Mila seufzte. „Das habe ich bemerkt", meinte sie und nahm ein Stück ihrer Bruschetta. Dabei betrachtete sie Chris nachdenklich. Ihm schien das Thema nicht zu behagen, was schade war.
„Ich ... darf dir leider nichts sagen", gestand Chris leise. „Ich kann dir nur sagen, dass du hingehen solltest."
Mila seufzte. So würde das wohl niemals funktionieren. Wieso waren die Leute hier so verschlossen?
„Unwahrscheinlich, wenn ich meiner Mutter keinen guten Grund vorlegen kann."
Chris seufzte und rang mit seinen Fingern. „Ich ... würde ja gerne", seufzte der Schwarzhaarige und hob entschuldigend den Blick zu Mila.
„Ist es euch verboten darüber zu sprechen?", fragte sie neugierig.
„Nur bei Leuten wie dir. Du musst aber keine Angst haben, es geht dabei nur um eine Schockprävention", erklärte Chris und machte eine besänftigende Geste, als würde es das besser machen.
„Je mehr du mir erzählst, desto weniger habe ich Interesse dorthin zu gehen", erklärte sie seufzend. „Ihr seid alle so komisch", merkte sie an und fand dieses Gespräch anstrengend. „Wenn ihr die Karten einfach auf den Tisch legen würdet, hättet ihr wohl viel weniger Problemen mit Leuten wie mir."
Chris zuckte die Schultern. „Es ist eine Sicherheitsmaßnahme ... aber du wirkst so, als würdest du bereits irgendwas wissen ... wolltest du deswegen mit mir ausgehen?", fragte Chris ratend, doch die mitschwingende Enttäuschung war deutlich zu hören.
„Ich weiß es erst seit gestern Abend, also nein", sagte sie und nahm einen Schluck Schokolade.
„Was ... was soll das heißen?", fragte er unverständlich und schüttelte leicht den Kopf, da er nicht verstand was Mila da sagte.
„Ich bin nicht mit dir ausgegangen, wegen diesem Thema.
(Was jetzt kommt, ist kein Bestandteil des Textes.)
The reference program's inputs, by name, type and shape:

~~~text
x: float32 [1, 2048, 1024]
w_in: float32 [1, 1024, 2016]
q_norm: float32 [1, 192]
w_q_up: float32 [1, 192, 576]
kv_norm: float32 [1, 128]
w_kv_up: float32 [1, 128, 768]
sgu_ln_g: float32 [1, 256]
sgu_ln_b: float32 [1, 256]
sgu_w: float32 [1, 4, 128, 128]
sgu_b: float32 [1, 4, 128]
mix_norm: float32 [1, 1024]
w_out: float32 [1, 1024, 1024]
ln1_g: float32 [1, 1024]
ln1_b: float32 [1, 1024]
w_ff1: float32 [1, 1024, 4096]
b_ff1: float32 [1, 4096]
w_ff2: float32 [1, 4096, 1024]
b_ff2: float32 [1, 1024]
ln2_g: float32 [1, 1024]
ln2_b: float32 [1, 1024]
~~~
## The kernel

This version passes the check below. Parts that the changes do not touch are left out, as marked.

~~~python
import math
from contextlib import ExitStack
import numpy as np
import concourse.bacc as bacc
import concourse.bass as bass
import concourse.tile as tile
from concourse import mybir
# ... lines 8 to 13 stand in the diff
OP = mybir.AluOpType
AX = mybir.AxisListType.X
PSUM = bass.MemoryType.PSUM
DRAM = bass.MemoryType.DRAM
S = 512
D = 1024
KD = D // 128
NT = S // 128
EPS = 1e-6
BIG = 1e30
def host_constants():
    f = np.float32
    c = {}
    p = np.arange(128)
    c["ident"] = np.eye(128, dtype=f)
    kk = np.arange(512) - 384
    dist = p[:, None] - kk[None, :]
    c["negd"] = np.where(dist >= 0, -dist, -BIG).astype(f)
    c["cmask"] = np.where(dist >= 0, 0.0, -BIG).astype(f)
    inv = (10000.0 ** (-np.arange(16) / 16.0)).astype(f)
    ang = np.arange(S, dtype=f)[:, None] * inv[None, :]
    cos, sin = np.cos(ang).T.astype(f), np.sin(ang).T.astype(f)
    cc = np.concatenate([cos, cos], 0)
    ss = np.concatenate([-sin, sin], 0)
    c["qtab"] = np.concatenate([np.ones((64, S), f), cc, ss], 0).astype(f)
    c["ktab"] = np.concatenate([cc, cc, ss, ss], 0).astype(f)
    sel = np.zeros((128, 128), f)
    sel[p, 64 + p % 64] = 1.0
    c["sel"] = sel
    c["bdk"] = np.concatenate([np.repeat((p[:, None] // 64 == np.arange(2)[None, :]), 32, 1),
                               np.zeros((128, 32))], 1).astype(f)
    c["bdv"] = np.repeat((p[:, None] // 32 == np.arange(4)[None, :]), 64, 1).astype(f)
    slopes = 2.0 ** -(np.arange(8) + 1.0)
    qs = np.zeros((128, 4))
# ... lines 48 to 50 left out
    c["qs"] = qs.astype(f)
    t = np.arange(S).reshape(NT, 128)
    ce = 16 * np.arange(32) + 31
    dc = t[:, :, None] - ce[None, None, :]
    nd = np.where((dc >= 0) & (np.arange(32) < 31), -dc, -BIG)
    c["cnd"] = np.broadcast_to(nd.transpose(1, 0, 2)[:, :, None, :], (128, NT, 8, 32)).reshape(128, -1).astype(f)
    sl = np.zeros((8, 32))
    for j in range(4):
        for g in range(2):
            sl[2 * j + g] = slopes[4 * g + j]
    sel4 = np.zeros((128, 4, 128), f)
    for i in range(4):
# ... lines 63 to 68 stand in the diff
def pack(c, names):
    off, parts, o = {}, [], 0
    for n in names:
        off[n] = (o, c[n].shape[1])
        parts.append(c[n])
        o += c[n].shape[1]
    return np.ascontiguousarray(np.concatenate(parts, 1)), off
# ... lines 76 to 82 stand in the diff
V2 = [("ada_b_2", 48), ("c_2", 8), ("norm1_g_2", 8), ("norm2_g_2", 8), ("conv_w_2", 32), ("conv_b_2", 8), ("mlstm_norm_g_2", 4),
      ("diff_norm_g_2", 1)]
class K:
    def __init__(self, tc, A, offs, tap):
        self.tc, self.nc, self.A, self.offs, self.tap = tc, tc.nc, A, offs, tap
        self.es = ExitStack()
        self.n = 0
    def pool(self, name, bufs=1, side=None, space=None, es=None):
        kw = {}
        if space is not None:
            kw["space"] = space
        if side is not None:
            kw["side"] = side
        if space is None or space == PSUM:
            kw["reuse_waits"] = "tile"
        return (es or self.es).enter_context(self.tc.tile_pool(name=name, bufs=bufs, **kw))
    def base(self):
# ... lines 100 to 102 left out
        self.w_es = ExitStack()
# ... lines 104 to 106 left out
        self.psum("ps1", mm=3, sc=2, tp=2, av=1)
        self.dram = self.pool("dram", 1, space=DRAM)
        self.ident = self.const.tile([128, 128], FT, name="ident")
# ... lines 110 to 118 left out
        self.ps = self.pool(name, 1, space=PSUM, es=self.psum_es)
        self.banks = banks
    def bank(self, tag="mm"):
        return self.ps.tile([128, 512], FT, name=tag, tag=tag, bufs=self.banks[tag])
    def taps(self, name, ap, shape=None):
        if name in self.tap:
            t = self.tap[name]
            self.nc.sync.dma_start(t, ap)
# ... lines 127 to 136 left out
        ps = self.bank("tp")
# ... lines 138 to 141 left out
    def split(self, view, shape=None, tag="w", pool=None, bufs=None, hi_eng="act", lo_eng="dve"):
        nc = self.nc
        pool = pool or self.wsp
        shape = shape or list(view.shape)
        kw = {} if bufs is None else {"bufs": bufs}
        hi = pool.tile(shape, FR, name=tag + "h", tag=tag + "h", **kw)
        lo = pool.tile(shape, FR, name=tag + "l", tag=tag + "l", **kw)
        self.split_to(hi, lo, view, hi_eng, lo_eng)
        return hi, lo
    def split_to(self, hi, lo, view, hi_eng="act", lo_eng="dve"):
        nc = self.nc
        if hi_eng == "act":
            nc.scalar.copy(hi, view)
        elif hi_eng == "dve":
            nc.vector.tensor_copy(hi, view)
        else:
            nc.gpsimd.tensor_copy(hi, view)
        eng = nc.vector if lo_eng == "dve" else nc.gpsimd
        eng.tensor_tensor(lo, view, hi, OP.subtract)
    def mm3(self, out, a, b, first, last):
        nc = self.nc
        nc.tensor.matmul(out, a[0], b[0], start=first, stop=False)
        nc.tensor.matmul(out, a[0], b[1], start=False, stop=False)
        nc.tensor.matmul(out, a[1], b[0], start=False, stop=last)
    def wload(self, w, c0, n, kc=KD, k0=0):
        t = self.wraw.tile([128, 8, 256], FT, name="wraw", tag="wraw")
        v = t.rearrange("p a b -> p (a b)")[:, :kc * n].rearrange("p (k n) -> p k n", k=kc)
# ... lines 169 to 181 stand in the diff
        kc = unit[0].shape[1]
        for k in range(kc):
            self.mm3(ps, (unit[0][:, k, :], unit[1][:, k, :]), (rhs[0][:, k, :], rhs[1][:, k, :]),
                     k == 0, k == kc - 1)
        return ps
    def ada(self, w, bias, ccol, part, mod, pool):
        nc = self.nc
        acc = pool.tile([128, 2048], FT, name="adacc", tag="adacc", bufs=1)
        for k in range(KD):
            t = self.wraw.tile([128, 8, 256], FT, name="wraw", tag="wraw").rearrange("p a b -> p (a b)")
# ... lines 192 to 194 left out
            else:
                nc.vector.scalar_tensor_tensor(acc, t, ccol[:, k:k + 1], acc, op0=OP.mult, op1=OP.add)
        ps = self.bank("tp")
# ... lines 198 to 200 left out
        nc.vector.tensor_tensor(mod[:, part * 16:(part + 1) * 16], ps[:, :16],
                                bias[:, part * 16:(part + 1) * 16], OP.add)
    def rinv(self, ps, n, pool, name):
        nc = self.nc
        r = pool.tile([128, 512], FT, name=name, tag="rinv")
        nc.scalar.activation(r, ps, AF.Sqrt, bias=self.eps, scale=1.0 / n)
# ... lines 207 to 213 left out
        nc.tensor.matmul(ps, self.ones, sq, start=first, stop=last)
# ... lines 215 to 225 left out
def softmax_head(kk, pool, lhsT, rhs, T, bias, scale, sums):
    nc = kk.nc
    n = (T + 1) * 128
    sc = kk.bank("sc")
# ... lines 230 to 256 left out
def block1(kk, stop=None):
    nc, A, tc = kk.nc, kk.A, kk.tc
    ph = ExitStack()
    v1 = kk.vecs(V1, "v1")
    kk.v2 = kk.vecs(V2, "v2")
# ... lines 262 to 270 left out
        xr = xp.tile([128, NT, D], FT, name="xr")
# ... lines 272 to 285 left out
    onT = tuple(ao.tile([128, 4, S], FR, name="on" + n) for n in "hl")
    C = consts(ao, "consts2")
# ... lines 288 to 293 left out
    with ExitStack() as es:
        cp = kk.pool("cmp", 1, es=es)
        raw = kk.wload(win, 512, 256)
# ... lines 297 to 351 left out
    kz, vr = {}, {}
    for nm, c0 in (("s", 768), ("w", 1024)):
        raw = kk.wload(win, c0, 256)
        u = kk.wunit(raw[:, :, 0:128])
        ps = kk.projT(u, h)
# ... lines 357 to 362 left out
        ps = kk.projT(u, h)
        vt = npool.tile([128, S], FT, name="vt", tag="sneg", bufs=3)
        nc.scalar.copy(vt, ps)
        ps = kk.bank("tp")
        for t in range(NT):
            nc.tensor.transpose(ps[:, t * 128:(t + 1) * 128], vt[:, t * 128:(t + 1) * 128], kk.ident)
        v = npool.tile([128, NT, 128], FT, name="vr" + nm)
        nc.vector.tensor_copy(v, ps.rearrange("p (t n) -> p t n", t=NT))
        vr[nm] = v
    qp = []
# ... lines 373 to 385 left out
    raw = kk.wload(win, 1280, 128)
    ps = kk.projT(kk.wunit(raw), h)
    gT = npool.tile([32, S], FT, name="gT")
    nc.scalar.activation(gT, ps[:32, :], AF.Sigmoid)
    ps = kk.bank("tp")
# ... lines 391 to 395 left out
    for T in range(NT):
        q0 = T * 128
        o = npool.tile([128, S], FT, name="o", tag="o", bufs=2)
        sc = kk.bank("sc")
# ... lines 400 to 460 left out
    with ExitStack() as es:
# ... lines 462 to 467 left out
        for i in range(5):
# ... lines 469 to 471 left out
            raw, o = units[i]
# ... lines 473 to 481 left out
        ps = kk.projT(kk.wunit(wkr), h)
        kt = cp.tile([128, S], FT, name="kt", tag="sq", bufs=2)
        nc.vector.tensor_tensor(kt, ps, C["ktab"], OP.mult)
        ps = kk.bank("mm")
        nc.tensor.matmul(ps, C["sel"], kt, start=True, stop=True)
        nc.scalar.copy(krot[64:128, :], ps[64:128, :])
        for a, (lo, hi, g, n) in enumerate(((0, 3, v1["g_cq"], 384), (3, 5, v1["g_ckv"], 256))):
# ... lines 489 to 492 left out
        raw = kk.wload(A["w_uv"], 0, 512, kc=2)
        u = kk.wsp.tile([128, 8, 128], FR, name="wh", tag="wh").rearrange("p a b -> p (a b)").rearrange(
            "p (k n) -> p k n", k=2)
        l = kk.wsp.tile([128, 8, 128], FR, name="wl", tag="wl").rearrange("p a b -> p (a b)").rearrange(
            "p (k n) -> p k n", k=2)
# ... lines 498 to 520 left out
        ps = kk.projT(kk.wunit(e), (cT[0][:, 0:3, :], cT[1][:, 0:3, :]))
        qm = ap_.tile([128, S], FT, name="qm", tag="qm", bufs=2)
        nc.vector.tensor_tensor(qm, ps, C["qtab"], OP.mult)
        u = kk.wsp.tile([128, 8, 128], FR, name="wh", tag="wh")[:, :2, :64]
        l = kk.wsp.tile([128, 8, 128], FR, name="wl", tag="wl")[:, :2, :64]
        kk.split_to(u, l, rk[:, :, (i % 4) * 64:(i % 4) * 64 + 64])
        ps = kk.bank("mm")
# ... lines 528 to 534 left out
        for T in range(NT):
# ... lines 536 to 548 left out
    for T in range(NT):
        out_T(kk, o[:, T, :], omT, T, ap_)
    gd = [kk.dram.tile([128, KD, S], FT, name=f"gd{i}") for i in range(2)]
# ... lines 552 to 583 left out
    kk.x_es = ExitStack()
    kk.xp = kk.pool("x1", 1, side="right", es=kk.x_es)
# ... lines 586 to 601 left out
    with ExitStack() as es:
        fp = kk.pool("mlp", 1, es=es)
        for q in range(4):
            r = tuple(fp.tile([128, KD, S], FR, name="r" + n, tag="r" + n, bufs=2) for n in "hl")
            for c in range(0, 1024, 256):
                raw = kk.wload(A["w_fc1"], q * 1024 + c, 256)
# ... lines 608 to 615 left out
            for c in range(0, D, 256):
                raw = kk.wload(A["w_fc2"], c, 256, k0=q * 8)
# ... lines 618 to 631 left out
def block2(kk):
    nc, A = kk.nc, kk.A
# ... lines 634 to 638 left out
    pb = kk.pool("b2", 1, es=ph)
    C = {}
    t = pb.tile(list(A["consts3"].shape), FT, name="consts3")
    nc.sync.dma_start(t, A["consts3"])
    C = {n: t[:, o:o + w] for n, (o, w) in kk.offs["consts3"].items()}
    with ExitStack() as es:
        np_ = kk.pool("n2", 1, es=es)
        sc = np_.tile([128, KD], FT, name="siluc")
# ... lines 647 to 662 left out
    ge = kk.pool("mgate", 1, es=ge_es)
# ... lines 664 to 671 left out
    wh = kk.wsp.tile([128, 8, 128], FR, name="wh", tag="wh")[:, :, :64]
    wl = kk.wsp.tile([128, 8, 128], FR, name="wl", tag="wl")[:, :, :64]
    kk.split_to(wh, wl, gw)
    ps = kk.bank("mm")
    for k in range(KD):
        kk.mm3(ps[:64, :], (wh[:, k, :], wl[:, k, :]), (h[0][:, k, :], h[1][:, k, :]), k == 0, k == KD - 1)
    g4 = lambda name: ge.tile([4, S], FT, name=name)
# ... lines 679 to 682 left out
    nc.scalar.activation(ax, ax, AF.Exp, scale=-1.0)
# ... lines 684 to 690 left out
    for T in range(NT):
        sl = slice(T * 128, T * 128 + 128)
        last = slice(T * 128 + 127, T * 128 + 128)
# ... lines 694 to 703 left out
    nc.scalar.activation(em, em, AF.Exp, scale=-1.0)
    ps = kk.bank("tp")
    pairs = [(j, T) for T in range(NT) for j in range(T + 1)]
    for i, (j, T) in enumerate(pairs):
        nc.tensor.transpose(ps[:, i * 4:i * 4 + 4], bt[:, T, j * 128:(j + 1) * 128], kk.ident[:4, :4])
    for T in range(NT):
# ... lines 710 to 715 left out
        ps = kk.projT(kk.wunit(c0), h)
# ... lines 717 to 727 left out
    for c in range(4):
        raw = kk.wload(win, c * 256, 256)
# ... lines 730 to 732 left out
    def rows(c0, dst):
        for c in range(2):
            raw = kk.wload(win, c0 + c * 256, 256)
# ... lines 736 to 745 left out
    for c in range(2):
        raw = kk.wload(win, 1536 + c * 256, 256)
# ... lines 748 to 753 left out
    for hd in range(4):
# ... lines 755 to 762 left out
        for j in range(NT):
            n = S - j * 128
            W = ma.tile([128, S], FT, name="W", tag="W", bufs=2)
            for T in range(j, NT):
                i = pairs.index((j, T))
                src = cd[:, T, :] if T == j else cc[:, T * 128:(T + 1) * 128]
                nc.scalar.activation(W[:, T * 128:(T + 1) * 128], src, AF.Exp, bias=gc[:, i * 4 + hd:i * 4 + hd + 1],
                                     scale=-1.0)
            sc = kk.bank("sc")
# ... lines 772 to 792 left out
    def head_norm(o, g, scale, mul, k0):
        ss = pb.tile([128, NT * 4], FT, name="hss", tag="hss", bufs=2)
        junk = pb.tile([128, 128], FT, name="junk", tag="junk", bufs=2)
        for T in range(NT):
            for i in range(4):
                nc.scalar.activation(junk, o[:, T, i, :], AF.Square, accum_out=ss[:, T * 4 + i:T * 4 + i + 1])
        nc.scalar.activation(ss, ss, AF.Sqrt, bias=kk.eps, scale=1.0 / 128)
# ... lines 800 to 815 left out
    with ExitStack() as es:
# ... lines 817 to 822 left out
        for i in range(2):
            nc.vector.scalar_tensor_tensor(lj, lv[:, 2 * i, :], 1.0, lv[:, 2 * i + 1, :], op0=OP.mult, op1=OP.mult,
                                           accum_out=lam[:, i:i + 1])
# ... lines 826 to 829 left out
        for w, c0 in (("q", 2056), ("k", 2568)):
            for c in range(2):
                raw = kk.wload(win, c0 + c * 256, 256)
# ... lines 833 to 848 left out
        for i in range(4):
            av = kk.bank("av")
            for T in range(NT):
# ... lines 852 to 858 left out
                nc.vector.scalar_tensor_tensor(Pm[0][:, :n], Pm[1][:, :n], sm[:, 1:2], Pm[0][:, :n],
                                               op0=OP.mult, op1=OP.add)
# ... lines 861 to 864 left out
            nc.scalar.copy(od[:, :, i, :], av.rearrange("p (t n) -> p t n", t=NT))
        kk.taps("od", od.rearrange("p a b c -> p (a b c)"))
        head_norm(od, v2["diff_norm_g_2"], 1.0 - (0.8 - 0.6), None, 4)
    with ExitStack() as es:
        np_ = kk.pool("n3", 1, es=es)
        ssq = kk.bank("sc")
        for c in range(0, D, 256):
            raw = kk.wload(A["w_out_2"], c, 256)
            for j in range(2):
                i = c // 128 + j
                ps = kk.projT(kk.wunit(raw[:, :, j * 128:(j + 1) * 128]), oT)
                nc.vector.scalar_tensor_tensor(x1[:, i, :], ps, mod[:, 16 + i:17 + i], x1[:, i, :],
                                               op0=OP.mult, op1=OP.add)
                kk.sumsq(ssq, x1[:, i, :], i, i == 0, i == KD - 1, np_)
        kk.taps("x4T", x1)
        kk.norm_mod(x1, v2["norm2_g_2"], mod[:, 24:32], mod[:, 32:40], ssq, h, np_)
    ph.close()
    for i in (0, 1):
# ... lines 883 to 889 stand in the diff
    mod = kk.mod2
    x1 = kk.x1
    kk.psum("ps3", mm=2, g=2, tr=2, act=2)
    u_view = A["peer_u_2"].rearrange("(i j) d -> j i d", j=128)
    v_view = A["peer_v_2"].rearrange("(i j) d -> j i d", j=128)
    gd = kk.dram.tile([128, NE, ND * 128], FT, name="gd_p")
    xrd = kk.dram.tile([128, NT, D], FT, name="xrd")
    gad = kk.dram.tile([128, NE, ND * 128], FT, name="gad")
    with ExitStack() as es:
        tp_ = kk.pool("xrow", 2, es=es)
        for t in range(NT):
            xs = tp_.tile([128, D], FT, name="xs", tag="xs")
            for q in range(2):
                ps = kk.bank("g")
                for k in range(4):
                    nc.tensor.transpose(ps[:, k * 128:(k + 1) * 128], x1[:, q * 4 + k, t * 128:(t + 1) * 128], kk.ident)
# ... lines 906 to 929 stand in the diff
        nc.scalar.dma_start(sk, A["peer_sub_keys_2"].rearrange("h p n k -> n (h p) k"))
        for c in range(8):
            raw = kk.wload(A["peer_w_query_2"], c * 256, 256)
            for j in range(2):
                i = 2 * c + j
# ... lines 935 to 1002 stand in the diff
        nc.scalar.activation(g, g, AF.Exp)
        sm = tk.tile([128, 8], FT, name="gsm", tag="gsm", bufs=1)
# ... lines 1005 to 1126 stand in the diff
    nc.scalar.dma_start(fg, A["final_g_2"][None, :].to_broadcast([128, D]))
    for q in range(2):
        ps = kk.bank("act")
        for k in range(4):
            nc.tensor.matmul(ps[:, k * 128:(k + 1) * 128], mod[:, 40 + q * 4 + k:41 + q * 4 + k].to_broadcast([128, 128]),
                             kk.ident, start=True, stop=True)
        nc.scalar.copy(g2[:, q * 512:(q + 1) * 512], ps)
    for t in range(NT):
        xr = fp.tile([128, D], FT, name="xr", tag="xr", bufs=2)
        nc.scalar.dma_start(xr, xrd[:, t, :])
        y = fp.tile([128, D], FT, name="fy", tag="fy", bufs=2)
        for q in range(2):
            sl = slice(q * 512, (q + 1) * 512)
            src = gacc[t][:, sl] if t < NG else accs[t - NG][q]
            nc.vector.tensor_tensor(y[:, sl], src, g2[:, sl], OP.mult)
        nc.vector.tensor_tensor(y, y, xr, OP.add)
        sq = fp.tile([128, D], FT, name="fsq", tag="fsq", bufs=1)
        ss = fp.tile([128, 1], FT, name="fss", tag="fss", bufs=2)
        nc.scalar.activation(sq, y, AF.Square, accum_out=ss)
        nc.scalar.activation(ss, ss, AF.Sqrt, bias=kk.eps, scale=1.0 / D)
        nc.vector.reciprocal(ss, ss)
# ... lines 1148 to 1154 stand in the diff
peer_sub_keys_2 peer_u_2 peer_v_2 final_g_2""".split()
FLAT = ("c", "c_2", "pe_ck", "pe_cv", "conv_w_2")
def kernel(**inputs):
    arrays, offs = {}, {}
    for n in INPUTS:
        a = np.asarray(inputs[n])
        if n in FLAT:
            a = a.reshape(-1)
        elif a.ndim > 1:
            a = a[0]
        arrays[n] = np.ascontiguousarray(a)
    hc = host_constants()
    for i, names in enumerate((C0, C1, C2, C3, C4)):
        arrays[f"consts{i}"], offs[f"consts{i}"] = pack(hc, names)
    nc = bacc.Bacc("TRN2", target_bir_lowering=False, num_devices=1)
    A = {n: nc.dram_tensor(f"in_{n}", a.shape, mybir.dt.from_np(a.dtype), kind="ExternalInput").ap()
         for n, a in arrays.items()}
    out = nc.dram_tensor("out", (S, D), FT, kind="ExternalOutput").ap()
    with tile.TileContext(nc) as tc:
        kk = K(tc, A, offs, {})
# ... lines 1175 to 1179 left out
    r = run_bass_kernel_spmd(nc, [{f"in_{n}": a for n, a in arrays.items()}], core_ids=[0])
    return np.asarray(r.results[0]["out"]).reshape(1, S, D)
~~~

Ich habe es erst herausgefunden, als wir uns schon wieder getrennt hatten", erklärte sie und war ein wenig ungeduldig.
„Aber ... was weiß du dann?", fragte er und schien sich wirklich dümmer zu stellen, als sie ihn eingeschätzt hatte. Oder wollte er es einfach aus ihrem Mund hören?